Since the photographers cannot intervene in events, part of the horror of memorable coups of photojournalism, which includes images of death comes from the awareness of how plausible it has become, in situations where the photographer has the choice between a photograph and a life, to choose the photograph.

Even if the photographer creates sympathy, they also cut it off; they stir the senses but their 'realism crates a confession about the real', which, in the long term has the inevitable analgesic effect.

== Films and documentaries ==
Compassion, has grown in the joint between politics, humanitarian organizations, the media and the public. In the media there has been a growing focus on distant victims of civil wars, massacres and other violence against civil populations. The audience is left unmoved by the pictures of distant death and pain.

=== Nick Clooney ===
An example of compassion fatigue seen with documentaries is the case of Nick Clooney. After his visit to Darfur in 2006 where he documented the genocide. He wanted to tell people of the atrocities in Darfur, but wanted to encourage his audience to act on it. He chose the format of documentary because he felt it gave him more freedom to be “honest,” about what was happening in Darfur.“ I went as a reporter, came back as an advocate."In his book Human Rights Journalism, Seaga Shaw explains how there needs to be a bigger shift away from the familiar to the unfamiliar to provoke a reaction in audiences. Shaw advocates:

It will promote a better understanding of the undercurrents of the events and issues at stake, which will in turn provoke a more adequate response from the audience and live up to the expectations that journalism can influence the future direction of society.

== Content moderators ==
Though formal studies have not been conducted on this population of professionals, psychological distress in a social media content moderators has been recognized by courts in the 2020 ruling against Facebook which resulted in a $52 million USD settlement paid out to content moderators developing PTSD as a result of trauma exposure on the job.

== Social media ==
Social media and compassion fatigue are related by the bridge that media creates between its users and access to information. With all of the resources made available by the online world, most of its users tend to see tragic articles and stories on different social media on a daily basis. After a few hours, the overwhelming amount of information becomes emotionally draining for the human brain. The brain's natural response is to deny or suppress emotion, or in other words, to shut down compassion. Over time, the ongoing anguish is capable of creating a gap in the brain, and every emotion starts to become heavy and tiring. As a result of this fatigue from news information overload, news consumers become more selective about the news they consume via social media.

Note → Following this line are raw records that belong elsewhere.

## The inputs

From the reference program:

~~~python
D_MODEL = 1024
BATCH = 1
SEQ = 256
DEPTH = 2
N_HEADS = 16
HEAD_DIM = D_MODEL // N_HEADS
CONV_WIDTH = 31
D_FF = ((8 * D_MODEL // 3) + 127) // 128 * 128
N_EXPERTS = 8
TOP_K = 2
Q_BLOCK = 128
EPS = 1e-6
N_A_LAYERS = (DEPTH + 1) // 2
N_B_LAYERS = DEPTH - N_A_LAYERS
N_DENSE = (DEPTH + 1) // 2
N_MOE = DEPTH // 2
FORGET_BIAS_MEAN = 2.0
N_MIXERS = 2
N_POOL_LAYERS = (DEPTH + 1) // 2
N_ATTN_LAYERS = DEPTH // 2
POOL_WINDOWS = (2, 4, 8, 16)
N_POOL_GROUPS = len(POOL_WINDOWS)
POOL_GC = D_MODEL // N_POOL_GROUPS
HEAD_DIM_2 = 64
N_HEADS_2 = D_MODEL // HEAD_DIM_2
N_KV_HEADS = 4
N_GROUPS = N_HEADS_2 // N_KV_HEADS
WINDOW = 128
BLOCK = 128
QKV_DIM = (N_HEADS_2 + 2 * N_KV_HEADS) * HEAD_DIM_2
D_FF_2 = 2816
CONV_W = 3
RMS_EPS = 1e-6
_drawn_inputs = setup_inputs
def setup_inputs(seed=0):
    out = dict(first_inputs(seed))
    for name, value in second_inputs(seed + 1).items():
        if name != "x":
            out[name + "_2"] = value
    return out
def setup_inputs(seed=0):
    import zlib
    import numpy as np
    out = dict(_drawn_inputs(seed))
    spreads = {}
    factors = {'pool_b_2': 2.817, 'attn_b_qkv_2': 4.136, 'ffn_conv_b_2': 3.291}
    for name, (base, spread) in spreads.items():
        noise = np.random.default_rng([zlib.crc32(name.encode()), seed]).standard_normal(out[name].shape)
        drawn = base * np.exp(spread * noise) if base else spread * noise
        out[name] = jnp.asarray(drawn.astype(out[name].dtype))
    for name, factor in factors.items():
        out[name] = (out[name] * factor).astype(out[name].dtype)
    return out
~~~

According to research made by Keith Payne and Dayrl Cameron, psychologists at UNC Chapel Hill, the more victims people see (getting hurt or killed) online, the more they shut their emotions, for fear of it becoming too much. Plus, choosing whether to experience or suppress an emotion might alter our empathetic feelings.

Overexposure to social media can also alter compassion in the way that people see reality. It blurs the line between what is acceptable, and take it to extremes. It can change how users see violence, creating a reality where violence is tolerable. It also open doors to racism, sexism, political rants, or any other form of discrimination against a social minority/group of people.